Imam Bukhari meriwayatkan melalui hadis Ibnu Mubarak hal yang semisal.
Sa'id ibnu Mansur mengatakan, telah menceritakan kepada kami Sufyan, dari Amir ibnu Dinar, dari Ibnu Abbas sehubungan dengan makna ayat ini, bahwa pada awal mulanya Allah mengharuskan mereka (kaum muslim) tidak boleh lari dalam menghadapi musuh yang jumlahnya sepuluh kali lipat; dua puluh orang dari mereka tidak boleh lari karena menghadapi dua ratus orang musuh. Kemudian Allah Swt. memberikan keringanan kepada mereka melalui firman-Nya: Sekarang Allah telah meringankan kepada kalian dan Dia mengetahui bahwa pada kalian ada kelemahan. (Al-Anfal: 66) Karena itu tidaklah layak bagi seratus orang dari kalian lari karena menghadapi dua ratus orang musuh.
Imam Bukhari telah meriwayatkan hal yang semisal melalui Ali ibnu Abdullah. dari Sufyan dengan sanad yang sama.
Muhammad ibnu Ishaq mengatakan, telah menceritakan kepadaku Ibnu Abu Nujaih. dari Ata. dari Ibnu Abbas yang mengatakan bahwa ketika ayat ini diturunkan, maka bagi kaum muslim terasa berat bila dua puluh orang dari mereka diharuskan menghadapi dua ratus orang musuh dan seratus orang dari mereka diharuskan menghadapi dua ratus orang musuh dan seratus orang dari mereka harus menghadapi seribu orang musuh. Kemudian Allah memberikan keringanan-Nya kepada mereka, maka ayat ini di-mansukh oleh ayat lainnya yang mengatakan: Sekarang Allah telah meringankan kepada kalian dan Dia telah mengetahui bahwa pada kalian ada kelemahan. (Al-Anfal: 66), hingga akhir ayat. Maka sejak saat itu bila jumlah mereka separo dari jumlah musuh, mereka tidak diperbolehkan lari meninggalkan medan perang. Apabila jumlah mereka kurang dari itu, maka mereka tidak diwajibkan memerangi musuhnya, dan diperbolehkan mundur menghindari musuhnya. Hal yang semisal telah diriwayatkan pula oleh Ali ibnu Abu Talhah dan Al-Aufi dari Ibnu Abbas.

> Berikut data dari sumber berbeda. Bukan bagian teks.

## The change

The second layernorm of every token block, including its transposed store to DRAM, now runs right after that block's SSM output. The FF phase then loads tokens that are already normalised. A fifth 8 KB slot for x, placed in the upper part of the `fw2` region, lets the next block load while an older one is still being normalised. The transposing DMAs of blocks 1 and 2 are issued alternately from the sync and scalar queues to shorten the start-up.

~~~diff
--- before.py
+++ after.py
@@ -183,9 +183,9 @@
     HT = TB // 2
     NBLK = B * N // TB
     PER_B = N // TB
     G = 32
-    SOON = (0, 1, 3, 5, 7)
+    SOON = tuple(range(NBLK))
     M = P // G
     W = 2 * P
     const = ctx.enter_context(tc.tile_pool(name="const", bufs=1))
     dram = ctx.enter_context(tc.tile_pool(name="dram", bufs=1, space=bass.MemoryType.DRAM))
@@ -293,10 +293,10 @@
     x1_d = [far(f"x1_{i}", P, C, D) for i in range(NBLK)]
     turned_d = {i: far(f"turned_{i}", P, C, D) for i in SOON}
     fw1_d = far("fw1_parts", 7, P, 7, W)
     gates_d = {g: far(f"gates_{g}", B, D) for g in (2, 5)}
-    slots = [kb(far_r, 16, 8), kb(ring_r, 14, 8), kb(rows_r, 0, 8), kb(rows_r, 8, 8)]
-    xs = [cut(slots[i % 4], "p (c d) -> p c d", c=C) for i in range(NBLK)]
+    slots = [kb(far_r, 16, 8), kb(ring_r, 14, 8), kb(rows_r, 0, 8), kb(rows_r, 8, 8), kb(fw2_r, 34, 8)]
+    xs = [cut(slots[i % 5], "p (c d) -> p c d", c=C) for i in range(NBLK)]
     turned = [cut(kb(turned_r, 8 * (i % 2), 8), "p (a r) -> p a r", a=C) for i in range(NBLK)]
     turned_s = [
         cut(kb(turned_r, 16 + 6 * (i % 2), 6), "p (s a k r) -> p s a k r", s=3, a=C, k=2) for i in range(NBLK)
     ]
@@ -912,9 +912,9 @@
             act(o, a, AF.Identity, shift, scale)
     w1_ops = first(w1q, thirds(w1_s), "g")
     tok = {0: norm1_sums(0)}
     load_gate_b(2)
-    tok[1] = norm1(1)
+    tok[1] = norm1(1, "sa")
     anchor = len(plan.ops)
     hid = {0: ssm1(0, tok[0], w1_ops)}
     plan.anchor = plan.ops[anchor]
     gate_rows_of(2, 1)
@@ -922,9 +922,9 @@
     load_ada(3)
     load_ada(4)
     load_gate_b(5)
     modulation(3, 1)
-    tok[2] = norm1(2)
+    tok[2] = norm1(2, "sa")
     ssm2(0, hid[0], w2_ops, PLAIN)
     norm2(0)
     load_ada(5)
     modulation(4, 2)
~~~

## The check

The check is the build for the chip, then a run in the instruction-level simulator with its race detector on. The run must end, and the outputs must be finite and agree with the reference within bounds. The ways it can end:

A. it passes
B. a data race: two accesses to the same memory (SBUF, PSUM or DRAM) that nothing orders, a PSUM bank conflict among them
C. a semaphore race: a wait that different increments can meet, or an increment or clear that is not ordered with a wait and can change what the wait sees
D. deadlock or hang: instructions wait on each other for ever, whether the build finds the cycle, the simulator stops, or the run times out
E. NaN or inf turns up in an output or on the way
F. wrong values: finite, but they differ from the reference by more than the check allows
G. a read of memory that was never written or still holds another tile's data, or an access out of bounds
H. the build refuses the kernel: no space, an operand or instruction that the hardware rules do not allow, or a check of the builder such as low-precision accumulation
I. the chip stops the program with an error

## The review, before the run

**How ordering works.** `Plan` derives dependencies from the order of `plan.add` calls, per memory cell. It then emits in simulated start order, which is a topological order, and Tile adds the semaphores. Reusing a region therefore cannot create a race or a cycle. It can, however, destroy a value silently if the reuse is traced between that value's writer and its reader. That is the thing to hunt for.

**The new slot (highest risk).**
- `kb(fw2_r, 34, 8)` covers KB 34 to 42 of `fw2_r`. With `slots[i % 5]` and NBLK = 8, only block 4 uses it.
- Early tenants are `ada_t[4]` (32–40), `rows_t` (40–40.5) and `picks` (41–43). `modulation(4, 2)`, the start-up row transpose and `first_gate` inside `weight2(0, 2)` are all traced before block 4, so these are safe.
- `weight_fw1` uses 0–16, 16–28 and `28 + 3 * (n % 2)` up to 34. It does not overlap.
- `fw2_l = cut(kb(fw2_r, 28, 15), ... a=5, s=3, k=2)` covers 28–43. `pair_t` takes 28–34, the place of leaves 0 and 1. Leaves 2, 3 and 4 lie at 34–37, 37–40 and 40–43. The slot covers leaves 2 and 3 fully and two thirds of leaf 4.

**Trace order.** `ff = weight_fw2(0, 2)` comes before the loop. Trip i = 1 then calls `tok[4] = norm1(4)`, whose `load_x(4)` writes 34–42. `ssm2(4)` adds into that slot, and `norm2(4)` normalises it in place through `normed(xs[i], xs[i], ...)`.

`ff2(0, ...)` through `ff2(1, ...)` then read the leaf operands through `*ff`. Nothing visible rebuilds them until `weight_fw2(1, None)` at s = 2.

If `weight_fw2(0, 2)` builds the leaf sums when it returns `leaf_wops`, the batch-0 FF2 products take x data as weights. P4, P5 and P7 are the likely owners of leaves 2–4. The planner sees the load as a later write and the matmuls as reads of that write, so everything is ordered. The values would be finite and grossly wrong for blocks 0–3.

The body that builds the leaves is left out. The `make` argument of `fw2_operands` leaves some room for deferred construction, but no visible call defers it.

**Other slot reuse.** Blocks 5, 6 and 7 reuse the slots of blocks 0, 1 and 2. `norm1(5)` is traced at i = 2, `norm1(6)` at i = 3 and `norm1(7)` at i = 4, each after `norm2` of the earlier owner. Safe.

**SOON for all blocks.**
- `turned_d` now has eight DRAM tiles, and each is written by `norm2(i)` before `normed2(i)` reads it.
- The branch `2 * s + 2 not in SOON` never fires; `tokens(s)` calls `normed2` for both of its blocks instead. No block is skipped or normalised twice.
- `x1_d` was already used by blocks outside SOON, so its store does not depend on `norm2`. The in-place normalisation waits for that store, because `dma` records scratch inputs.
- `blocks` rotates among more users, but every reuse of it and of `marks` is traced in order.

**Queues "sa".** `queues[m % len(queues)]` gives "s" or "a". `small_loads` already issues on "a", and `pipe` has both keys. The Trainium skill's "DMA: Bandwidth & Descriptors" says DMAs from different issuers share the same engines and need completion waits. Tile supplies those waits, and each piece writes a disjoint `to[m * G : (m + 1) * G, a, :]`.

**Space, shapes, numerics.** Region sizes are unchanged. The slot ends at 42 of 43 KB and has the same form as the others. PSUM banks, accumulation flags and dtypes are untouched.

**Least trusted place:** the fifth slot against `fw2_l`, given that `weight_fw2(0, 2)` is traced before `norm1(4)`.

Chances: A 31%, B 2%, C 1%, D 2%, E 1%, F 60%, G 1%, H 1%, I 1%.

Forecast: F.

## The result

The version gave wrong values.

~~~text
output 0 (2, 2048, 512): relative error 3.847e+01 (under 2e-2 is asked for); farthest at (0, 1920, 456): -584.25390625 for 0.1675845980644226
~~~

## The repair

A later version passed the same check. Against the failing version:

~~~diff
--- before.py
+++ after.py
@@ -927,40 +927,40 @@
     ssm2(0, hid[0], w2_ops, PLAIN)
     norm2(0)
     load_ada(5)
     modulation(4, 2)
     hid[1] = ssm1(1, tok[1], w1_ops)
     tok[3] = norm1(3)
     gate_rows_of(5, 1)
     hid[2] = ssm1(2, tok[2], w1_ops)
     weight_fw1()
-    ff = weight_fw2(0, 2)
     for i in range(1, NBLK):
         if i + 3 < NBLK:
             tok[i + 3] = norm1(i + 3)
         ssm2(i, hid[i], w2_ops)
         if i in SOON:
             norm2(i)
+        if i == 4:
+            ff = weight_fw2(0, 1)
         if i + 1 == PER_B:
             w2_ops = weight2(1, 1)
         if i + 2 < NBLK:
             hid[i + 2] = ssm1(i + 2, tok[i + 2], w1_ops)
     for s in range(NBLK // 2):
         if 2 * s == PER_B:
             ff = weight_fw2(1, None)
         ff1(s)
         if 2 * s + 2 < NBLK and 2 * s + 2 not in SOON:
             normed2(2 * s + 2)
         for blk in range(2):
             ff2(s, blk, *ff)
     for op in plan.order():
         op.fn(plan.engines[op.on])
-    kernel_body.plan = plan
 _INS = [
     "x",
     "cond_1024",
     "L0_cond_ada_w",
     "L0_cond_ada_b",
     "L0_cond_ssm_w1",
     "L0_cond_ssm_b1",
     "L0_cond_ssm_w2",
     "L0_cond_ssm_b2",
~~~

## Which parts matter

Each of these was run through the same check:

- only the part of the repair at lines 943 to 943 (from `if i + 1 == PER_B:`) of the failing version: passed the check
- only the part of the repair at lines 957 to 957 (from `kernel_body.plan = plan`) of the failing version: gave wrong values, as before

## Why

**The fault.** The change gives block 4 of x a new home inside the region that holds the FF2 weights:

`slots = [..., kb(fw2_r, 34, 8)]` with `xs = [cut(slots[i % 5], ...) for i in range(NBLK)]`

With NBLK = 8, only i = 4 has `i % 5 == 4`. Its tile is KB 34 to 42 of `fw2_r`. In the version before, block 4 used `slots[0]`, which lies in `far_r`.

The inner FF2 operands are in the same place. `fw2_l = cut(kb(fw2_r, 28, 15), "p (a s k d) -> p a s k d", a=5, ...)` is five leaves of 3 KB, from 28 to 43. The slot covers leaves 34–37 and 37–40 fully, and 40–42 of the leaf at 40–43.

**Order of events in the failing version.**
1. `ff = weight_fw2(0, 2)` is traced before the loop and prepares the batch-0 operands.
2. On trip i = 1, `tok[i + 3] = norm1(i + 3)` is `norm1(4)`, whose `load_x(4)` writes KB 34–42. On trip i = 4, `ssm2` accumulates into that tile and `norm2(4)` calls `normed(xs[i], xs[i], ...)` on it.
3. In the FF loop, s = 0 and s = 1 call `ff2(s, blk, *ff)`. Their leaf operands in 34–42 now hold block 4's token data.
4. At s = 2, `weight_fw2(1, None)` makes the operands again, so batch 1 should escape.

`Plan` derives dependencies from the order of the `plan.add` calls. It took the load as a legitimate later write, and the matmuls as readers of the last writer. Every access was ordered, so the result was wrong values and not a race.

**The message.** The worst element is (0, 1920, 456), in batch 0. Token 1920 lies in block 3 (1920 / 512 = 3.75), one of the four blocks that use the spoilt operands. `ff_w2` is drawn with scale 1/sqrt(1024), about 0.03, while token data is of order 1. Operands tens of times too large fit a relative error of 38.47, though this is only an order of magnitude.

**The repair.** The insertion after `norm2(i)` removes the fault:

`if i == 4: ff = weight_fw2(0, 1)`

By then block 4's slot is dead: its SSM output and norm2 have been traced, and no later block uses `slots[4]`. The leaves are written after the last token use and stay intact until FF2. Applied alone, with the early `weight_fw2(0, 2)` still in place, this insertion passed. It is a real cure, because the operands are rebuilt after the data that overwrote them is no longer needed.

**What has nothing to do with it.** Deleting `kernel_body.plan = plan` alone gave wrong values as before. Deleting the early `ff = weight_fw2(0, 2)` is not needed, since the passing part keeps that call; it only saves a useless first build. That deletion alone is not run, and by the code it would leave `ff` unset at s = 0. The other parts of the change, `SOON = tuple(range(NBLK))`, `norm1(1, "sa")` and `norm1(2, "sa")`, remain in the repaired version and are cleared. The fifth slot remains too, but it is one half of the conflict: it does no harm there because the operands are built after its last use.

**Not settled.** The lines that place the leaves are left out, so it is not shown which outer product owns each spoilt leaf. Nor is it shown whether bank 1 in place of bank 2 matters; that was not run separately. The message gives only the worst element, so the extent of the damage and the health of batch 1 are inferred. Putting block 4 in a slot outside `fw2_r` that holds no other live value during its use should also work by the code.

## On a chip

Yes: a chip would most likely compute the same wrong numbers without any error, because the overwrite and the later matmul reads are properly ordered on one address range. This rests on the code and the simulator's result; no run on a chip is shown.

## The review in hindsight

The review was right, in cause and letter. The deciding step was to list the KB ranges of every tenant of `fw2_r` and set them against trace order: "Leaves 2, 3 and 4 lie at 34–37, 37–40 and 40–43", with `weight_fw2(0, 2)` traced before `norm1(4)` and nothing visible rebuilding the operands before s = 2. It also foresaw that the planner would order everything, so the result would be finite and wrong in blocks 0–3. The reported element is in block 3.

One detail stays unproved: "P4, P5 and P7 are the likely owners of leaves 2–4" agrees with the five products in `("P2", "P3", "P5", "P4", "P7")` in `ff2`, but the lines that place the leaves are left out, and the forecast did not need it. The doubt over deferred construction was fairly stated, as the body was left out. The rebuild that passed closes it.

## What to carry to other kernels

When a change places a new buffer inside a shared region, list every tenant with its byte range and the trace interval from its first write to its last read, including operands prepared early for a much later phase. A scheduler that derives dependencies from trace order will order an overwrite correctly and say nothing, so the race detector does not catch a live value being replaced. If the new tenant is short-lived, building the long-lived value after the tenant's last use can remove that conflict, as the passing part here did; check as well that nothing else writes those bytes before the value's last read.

Ibnu Abu Hatim mengatakan bahwa telah diriwayatkan hal yang semisal dari Mujahid, Ata, Ikrimah, Al-Hasan, Zaid ibnu Aslam, Ata Al-Khurrasani, Ad-Dahhak. dan lain-lainnya.
Al-Hafiz Abu Bakar ibnu Murdawaih telah meriwayatkan melalui hadis Al-Musayyab ibnu Syarik, dari Ibnu Aun, dari Nafi', dari Ibnu Umar r.a. sehubungan dengan makna firman-Nya: Jika ada dua puluh orang yang sabar di antara kalian niscaya mereka dapat mengalahkan dua ratus orang musuh. (Al- Anfal : 65) Bahwa ayat ini diturunkan berkenaan dengan mereka, sahabat Nabi Muhammad Saw.

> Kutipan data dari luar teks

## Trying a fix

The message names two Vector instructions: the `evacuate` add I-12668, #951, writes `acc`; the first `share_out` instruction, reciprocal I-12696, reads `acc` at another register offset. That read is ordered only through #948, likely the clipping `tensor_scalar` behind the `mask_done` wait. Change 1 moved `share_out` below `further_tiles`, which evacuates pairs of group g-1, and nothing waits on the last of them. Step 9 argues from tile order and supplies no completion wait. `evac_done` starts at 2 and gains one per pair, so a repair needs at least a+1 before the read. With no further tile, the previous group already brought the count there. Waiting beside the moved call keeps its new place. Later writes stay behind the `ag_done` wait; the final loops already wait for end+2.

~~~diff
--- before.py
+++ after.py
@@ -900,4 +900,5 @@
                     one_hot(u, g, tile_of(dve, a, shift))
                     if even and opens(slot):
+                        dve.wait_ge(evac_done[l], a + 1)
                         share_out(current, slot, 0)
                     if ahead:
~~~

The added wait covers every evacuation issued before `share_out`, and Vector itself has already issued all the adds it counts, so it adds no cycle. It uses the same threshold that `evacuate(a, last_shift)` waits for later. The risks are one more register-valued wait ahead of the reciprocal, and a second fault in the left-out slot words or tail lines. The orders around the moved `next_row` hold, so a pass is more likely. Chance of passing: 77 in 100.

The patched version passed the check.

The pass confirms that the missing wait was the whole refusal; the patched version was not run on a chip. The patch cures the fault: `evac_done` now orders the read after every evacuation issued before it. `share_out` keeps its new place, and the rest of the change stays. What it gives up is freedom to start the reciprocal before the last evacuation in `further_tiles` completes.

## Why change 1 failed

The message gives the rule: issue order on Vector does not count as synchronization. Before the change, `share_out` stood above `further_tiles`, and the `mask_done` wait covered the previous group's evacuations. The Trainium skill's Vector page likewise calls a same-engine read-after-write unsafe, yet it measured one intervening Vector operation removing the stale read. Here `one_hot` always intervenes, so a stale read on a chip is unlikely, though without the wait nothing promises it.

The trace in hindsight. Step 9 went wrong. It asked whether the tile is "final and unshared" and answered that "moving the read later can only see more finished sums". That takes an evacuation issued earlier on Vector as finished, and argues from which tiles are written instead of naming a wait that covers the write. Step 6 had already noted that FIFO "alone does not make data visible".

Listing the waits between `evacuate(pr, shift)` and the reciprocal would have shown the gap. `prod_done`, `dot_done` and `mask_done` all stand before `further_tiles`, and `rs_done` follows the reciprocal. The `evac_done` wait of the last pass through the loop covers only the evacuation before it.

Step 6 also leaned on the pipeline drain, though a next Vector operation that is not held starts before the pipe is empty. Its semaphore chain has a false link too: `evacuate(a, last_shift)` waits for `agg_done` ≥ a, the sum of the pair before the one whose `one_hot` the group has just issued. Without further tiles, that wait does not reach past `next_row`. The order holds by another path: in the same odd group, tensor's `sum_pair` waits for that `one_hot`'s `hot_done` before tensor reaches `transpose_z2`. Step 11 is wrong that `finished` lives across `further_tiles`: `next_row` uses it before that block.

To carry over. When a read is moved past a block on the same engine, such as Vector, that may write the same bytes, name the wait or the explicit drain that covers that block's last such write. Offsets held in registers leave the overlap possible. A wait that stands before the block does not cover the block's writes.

Imam Hakim meriwayatkan di dalam kitab Mustadrak-nya melalui hadis Abu Amr ibnul Ala, dari Nafi', dari Ibnu Umar, bahwa Rasulullah Saw. membacakan firman-Nya: Sekarang Allah telah meringankan kepada kalian, dan Dia mengetahui bahwa pada kalian ada kelemahan. (Al-Anfal: 66) Ayat ini menghapuskan hukum ayat yang sebelumnya. Kemudian Imam Hakim mengatakan bahwa sanad hadis ini sahih, tetapi keduanya (Bukhari dan Muslim) tidak mengetengahkannya.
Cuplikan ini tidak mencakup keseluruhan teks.